Chroniques

par gilles charlassier

Brahms et Ligeti par Court-circuit
Jean-Marie Cottet, Antoine Dreyfuss, Alexandra Greffin-Klein

Salle Cortot, Paris
- 9 janvier 2017
Les musiciens de Court-circuit jouent le Trio de György Ligeti (1982)
© dr

Remarquable écrin intimiste au cœur de l'École Normale Supérieure de Musique, sise rue Cardinet, la salle Cortot invite les solistes de l'ensemble Court-circuit pour une série de concerts d'une heure, En miroir, qui met en regard un compositeur contemporain avec un alter ego du grand répertoire. Ainsi les mélomanes ont-ils pu entendre Hurel face à Ravel et Monnet associé à Janáček, avant un doublé Ligeti-Brahms en ce deuxième lundi de janvier, à l'aveuglante évidence : le maître hongrois avait lui-même conçu son Trio avec cor comme un hommage à Brahms. C'est donc à cet effectif original que rend justice le présent programme.

S'il salue son prédécesseur, György Ligeti n'en façonne pas pour autant un pastiche. Pièce considérée comme centrale par Boulez, sinon matricielle, dans l'œuvre de son auteur, le Trio pour violon, cor et piano (1982) concentre en effet les ressources des premiers opus comme les développements stylistiques plus tardifs – du recueil Musica ricercata (1951/53) au Concerto pour piano et orchestre (1985/88) ou aux Études pour piano (trois Livres : 1985, 1994 et 2001), pour ne citer que ces pages – et, sous l'apparence d'une facture que d'aucuns qualifieraient de classique, explore les alchimies sonores qui lui sont chères.

Dans l'Andantino con tenerezza augural, le violon d'Alexandra Greffin-Klein invite le cor d'Antoine Dreyfuss à un délicat jeu imitatif, ponctué par le piano percussif de Jean-Marie Cottet, avant une intensification expressive des textures, pour revenir à une fluidité qui s'évanouit dans l'éther du manche. La complexité des tempi du Vivavicissimo molto ritmico permute la hiérarchie entre les pupitres et s'affirme d'abord comme un dialogue entre clavier et cor, le premier impulsant un canevas que le second commente avec lyrisme et virtuosité, souligné par de vigoureux coups d'archet. Après les effets rythmiques de l'Alla marcia, le finale (Lamento, adagio) évoque l'Omaggio a Girolamo Frescobaldi qui referme le cycle Musica ricercata, ou annonce Automne à Varsovie dans le premier livre des Études pour piano, dans une intensification dramatique qui va de pair avec un chromatisme, jusqu'aux tréfonds du clavier, tandis que le cor évolue dans des couleurs en sourdine.

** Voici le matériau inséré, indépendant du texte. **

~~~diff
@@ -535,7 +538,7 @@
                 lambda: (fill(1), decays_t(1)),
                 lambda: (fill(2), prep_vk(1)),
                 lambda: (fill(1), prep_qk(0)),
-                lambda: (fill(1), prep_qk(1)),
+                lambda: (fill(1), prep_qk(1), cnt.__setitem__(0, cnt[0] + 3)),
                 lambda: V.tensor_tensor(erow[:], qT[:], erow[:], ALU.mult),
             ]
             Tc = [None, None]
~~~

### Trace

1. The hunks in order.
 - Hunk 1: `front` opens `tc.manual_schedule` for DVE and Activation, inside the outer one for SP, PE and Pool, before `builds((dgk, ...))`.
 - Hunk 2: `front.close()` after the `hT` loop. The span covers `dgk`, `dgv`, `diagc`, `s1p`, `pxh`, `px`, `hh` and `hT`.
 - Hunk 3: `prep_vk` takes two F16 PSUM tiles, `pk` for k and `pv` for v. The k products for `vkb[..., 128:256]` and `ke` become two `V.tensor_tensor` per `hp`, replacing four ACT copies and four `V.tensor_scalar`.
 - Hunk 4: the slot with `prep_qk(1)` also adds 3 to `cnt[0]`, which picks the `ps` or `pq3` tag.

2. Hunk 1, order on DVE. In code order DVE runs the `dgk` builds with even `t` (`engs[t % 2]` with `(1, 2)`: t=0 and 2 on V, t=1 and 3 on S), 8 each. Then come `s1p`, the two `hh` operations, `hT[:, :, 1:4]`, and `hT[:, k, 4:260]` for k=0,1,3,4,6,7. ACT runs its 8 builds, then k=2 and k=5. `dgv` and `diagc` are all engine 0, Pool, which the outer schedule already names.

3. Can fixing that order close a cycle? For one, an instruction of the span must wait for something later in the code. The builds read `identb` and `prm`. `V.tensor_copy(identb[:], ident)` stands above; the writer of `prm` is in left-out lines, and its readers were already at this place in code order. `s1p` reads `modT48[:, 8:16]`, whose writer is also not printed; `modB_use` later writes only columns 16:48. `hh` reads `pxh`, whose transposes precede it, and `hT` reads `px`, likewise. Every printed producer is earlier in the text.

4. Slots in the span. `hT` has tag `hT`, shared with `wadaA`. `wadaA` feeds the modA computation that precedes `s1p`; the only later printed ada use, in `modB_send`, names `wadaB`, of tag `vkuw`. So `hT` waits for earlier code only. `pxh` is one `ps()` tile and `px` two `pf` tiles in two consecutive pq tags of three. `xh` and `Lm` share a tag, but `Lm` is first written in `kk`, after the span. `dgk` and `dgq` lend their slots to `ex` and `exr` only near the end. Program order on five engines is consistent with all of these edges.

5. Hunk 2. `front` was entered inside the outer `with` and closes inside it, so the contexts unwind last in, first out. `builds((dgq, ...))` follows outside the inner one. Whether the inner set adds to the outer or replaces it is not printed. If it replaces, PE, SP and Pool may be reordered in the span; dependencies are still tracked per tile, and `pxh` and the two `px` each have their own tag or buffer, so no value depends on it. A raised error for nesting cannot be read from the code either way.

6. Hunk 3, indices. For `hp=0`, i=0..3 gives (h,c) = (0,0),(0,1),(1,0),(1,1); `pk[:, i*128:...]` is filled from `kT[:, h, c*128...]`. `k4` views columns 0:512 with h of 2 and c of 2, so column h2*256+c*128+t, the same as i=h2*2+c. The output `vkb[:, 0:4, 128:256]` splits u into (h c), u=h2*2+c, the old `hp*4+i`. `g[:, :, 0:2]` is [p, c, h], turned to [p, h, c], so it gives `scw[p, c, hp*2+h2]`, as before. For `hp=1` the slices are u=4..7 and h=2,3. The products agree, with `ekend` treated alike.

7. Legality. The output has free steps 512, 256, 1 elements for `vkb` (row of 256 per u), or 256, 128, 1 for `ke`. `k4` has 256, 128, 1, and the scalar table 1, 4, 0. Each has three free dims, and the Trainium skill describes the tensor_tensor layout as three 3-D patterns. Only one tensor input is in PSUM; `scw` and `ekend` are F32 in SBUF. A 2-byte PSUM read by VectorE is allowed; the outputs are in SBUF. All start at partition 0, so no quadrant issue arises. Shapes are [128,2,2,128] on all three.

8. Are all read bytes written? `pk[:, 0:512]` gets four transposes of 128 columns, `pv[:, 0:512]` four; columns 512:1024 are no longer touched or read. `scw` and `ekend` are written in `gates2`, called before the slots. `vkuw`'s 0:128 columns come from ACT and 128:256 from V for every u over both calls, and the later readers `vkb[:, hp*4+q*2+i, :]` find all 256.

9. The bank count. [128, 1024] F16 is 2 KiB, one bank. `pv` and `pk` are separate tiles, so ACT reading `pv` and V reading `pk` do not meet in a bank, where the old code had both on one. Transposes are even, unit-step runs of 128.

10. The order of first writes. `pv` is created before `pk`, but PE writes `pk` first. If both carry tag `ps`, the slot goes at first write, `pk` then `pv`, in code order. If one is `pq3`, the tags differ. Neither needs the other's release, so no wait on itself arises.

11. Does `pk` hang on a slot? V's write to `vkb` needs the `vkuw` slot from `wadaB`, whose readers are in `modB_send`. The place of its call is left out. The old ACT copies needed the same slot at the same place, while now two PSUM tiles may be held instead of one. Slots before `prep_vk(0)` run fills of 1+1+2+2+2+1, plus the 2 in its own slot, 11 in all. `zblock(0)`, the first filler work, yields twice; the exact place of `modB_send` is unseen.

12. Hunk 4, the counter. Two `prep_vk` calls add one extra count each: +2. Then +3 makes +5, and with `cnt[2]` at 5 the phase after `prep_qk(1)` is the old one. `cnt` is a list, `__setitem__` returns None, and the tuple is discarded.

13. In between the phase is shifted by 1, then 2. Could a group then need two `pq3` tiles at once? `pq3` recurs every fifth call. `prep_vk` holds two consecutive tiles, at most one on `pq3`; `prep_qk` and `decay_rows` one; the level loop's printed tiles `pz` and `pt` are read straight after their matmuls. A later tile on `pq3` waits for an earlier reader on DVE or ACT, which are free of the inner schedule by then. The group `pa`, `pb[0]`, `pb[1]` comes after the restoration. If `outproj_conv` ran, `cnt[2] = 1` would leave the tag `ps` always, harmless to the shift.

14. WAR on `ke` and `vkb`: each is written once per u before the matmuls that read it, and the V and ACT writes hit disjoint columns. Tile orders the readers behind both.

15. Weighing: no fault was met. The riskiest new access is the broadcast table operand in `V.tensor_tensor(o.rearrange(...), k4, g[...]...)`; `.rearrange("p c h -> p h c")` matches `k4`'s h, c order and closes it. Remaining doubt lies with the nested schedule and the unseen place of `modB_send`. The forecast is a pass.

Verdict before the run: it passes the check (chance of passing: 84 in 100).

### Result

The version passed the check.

Le contraste romantique avec le Trio en mi bémol majeur Op.40 de Johannes Brahms (1865) ne signifie pas pour autant une schizophrénie herméneutique. L'Andante initial résonne avec une belle économie sentimentale, au service d'une conception allante, puisant aux sources étymologiques de la dénomination du mouvement, tandis que le cor teinte les motifs mélodiques d'une mélancolie palpable dans la section centrale, et effleuré avec tact par Antoine Dreyfuss. On retrouve cette retenue dans le balancement affectif du Scherzo (Allegro), comme dans l'inspiration encore plus intérieure de l'Adagio mesto, avant la vitalité du finale, Allegro con brio.